Many employment cases are arbitrated. Depending on the arbitration clause and rules, arbitrators usually have broader latitude than judges in evaluating evidence and fashioning awards. Preparing for an arbitrator is similar to preparing for a judge and a jury. Our attorneys in San Diego are familiar with many arbitrators in California. A review of an arbitration award may be limited, as compared to a review of a decision made by a judge or juror. Therefore, obtaining an attorney who is familiar with the exact language of any provisions under which arbitration is mandated or elected and then tailor the presentation of the case accordingly is crucial.
When Do Employment Cases Go to Mediation?
Many employment cases are mediated. In fact, employment and other contracts increasingly are providing that attorney fees cannot be recovered (pursuant to the contract) in litigation or arbitration unless the parties mediate the dispute first.
Mediators often have substantive expertise in the field of employment law, but that is not always the case. What is almost always the case is that mediators do not have the benefit of the usual pretrial run-up that educates most judges and arbitrators about a case. It is important to recognize the need to bring the mediator up to speed quickly.
Indeed, there are important differences between a mediation and a settlement conference in California, especially with respect to confidentiality.
How Do Our San Diego Attorneys Ensure Proper Representation in Employment Cases?
The typical decision-makers in an employment action (judge, jury, arbitrator, or mediator) are fairly easy to recognize as being amongst the audience an attorney and client must keep in mind. We must always remember that the audience also includes the players on the other side of the case. It is they who must be persuaded of the strength of a case for it to settle on terms favorable to the client’s side. The task of educating opposing counsel begins when the attorney opens the case file.
Often, parties leave it to a mediator to persuade the other side in a few hours.
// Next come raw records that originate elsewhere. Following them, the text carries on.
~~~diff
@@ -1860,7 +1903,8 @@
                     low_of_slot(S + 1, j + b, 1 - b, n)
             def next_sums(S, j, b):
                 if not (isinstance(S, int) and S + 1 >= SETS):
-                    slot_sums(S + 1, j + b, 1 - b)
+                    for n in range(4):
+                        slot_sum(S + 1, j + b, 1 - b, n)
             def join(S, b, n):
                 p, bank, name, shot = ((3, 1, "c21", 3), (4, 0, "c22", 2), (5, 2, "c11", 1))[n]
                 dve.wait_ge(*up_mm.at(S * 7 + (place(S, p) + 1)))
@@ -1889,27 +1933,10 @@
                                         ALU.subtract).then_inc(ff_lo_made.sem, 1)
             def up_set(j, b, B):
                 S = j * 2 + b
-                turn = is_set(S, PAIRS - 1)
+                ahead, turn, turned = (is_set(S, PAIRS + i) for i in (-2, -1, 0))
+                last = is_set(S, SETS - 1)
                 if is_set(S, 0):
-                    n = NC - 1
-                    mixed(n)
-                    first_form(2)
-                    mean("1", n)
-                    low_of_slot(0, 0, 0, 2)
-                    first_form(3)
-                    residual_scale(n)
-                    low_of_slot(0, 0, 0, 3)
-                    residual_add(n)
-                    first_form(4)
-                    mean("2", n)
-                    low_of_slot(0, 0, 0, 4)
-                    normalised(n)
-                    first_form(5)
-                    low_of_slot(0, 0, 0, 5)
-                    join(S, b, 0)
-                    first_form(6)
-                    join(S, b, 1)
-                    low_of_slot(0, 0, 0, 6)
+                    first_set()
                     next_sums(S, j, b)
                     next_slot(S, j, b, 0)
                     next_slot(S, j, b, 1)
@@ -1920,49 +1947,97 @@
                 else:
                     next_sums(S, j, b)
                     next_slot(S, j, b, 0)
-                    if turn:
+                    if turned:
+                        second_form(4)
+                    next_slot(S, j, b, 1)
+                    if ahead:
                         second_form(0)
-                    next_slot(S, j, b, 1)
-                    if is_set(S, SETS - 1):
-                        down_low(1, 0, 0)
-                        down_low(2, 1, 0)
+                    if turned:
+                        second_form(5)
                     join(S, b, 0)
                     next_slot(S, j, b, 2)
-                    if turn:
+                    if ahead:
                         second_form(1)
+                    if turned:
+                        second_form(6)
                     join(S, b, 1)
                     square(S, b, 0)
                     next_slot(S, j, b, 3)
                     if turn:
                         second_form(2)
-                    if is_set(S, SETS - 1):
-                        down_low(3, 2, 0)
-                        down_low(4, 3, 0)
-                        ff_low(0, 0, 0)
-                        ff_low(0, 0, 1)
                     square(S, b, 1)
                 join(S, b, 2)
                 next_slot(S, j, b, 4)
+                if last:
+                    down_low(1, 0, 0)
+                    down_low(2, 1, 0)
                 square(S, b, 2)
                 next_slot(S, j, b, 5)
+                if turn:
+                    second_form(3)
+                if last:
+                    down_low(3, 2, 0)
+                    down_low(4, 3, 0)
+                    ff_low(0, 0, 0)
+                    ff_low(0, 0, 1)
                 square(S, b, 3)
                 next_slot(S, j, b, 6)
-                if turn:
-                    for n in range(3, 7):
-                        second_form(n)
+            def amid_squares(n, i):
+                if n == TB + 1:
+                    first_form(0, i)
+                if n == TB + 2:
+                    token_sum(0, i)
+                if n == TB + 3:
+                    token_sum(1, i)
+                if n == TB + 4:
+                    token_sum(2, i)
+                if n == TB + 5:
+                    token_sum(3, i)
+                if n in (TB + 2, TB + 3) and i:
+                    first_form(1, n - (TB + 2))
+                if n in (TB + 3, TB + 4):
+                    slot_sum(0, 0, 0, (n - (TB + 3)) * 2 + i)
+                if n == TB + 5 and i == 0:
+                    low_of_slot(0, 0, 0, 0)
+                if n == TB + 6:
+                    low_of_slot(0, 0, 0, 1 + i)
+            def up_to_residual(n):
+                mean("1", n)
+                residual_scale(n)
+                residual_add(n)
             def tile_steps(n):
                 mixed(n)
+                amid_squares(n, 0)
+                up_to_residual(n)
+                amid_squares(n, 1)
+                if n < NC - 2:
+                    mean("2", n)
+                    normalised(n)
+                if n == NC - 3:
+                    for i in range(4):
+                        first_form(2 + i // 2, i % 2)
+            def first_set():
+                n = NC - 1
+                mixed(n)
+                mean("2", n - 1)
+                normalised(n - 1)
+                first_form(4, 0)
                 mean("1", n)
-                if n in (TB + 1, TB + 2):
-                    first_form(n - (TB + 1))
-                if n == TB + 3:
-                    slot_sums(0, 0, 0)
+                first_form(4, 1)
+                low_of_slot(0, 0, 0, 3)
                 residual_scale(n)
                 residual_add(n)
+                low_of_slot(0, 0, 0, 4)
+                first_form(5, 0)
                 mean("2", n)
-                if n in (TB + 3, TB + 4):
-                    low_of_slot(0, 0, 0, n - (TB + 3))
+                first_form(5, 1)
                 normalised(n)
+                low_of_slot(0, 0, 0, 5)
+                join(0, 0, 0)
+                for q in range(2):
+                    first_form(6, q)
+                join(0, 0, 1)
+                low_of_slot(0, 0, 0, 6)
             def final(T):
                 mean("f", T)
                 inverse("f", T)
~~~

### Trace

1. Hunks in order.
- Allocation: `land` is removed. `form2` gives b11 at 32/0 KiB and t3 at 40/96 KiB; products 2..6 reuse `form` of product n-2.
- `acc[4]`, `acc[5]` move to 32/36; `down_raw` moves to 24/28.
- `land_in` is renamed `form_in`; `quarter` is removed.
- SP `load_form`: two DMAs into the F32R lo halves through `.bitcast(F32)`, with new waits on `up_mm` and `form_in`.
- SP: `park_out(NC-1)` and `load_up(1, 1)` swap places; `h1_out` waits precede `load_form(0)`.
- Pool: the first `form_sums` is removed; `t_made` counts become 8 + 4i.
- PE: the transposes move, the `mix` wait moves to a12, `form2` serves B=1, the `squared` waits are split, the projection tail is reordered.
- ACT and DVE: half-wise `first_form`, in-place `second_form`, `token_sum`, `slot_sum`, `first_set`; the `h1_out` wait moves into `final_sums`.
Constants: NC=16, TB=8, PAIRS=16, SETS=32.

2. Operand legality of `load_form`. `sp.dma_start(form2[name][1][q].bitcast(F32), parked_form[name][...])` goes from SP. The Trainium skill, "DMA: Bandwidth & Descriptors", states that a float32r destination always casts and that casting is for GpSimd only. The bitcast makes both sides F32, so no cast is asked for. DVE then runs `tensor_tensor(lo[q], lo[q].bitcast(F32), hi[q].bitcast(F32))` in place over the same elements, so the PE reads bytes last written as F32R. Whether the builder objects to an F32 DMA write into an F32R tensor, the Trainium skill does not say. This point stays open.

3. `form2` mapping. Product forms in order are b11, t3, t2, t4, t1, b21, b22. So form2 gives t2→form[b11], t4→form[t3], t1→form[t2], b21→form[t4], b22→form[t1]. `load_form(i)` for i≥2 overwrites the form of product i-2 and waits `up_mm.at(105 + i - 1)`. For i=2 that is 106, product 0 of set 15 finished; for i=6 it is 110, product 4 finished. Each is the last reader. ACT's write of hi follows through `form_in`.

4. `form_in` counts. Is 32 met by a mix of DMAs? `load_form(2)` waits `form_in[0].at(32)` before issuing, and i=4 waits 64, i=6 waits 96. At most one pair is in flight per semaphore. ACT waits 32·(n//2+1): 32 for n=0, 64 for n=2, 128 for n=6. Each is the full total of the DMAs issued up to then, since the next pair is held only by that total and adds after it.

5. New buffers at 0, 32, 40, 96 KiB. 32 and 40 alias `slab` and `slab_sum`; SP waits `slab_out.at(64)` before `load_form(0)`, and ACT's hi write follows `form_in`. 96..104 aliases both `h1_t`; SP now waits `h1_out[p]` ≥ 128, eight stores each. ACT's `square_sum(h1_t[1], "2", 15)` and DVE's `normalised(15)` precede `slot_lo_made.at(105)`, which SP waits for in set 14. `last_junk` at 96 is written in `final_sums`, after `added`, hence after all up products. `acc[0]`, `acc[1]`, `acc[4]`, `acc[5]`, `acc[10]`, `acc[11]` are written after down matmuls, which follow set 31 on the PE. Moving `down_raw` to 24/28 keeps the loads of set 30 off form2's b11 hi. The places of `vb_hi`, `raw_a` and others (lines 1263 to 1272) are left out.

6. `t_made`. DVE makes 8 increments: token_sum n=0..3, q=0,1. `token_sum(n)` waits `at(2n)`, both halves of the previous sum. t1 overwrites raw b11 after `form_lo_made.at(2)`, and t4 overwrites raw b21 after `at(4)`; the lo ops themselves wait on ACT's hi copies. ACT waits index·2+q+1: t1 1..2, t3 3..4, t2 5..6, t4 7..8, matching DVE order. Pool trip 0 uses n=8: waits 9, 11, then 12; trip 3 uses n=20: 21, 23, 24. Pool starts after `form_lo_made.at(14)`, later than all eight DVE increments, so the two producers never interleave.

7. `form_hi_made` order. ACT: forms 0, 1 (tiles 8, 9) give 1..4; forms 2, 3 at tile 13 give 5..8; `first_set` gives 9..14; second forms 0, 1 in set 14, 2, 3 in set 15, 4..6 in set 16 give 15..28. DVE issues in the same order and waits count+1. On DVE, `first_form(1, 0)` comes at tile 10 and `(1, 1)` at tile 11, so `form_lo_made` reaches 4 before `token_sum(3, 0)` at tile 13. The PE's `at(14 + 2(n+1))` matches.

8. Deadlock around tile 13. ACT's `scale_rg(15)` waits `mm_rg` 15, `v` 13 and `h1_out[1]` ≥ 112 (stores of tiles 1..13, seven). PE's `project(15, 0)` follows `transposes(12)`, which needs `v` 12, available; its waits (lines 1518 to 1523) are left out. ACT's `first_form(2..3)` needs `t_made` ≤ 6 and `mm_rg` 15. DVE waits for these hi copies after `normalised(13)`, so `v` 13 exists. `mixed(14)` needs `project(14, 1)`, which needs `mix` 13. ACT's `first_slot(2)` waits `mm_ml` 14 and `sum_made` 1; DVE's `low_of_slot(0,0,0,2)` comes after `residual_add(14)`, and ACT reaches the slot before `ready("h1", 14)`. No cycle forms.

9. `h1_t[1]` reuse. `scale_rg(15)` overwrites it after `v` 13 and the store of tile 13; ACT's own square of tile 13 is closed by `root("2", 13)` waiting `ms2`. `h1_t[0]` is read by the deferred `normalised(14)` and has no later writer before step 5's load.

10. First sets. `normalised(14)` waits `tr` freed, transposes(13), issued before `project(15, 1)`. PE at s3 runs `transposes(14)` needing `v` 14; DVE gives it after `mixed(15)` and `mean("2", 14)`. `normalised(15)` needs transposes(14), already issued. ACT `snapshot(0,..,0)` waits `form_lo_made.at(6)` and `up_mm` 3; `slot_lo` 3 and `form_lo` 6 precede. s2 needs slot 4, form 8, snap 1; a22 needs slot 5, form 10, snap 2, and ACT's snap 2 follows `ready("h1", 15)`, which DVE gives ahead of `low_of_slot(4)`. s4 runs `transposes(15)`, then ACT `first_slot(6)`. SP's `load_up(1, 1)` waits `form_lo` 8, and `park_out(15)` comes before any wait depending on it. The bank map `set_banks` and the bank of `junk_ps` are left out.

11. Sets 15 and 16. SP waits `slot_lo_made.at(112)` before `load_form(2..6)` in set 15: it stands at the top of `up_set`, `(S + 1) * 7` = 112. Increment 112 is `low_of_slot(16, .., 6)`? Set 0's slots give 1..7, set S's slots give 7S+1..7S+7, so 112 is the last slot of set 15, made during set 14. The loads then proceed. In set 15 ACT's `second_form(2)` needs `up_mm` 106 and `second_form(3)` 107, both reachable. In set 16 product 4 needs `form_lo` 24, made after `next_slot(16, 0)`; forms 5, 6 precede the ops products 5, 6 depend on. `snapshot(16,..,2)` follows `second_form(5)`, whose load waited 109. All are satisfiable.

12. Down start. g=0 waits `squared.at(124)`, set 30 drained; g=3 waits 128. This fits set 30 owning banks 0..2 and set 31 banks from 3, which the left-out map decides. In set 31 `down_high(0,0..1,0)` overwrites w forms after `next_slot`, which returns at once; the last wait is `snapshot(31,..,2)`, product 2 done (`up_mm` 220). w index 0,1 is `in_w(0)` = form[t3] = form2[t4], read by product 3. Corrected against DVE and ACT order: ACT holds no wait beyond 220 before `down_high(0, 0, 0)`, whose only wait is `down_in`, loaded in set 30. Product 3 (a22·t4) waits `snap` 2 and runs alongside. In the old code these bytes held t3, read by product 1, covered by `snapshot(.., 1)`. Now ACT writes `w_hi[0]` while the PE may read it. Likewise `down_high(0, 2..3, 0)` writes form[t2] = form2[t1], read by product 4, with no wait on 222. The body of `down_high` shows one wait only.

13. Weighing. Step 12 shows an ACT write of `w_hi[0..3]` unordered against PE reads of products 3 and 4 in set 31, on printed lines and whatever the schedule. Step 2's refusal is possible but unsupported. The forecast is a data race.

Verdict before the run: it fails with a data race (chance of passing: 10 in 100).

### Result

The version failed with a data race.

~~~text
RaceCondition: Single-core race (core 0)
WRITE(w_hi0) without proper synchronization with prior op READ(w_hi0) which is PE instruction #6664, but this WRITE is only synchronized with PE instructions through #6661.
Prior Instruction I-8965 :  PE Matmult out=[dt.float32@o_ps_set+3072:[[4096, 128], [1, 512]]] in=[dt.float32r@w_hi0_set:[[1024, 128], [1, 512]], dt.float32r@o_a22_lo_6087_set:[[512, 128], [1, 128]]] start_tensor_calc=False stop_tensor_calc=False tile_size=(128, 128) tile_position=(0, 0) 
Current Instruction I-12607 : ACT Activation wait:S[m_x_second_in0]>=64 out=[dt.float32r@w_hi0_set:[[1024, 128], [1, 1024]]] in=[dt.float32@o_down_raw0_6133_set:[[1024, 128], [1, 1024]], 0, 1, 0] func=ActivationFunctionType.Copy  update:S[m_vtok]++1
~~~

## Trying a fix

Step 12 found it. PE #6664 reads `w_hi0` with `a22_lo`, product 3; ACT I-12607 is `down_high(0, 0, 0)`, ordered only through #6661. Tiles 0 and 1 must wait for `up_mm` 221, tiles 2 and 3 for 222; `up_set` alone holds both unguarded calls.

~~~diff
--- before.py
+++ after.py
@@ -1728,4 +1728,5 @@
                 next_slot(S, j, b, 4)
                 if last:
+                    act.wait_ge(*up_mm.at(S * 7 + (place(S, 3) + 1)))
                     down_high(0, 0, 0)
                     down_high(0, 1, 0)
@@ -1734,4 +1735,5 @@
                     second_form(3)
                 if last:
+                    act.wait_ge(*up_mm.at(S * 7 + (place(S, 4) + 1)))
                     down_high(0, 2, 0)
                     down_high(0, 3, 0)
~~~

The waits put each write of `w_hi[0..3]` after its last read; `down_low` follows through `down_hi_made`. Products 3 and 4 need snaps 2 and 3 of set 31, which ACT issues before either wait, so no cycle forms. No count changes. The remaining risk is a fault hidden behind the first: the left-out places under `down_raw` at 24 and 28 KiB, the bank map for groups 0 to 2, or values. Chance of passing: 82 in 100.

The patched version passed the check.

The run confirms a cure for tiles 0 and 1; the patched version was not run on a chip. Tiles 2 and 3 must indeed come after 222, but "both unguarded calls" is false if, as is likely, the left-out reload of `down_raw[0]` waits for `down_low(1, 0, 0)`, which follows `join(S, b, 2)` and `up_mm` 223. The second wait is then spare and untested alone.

Such a strategy (or lack thereof) is often unproductive. The settlement process begins when the case begins and continues until settlement, however effected, or judgment is achieved. In employment cases, emotions can run high for both clients, and the opposing attorney may be an effective ally when it comes to moving the case towards resolution.
Sometimes, especially if the case is emotionally charged and the clients are extremely hostile to each other, it can be easy to demonize the other side, including opposing counsel. Remember that opposing counsel are not enemies but are advocates for their client’s interests. We always treat them professionally and with courtesy and respect so that they remain willing to work toward a mutually satisfactory resolution.
The opposing attorney is not the only person on the other side who must be persuaded. The ultimate decision to settle resides with the clients. Often the opposing attorney needs the other side’s help in persuading a client to settle. An attorney should be sure his or her approach to the case is designed to help the opposing side’s client grasp the costs and risks of proceeding to litigation or arbitration without creating or increasing tension and rancor.
Do Not Forget Who Will Most Likely Pay – The Insurer or Risk Manager
In high stakes cases, including employment cases, there will almost always be an insurance company, or a corporate risk manager for self-insured or high-deductible clients, who controls any decision to pay money. Therefore, we handle cases in a manner to make sure these decision-makers are well informed about the case.
This takes time, experience, and knowledge. Such decision-makers rarely respond to a fact or argument raised for the first time in mediation. Many plaintiffs’ counsel send a detailed and documented demand letter to opposing counsel weeks in advance of mediation, with the intent that it be forwarded to insurance and risk manager decision-makers. Similarly, defense counsel will normally provide their own detailed analyses of costs and risks to the deciders well in advance of any settlement discussions, in order to develop positions and strategies.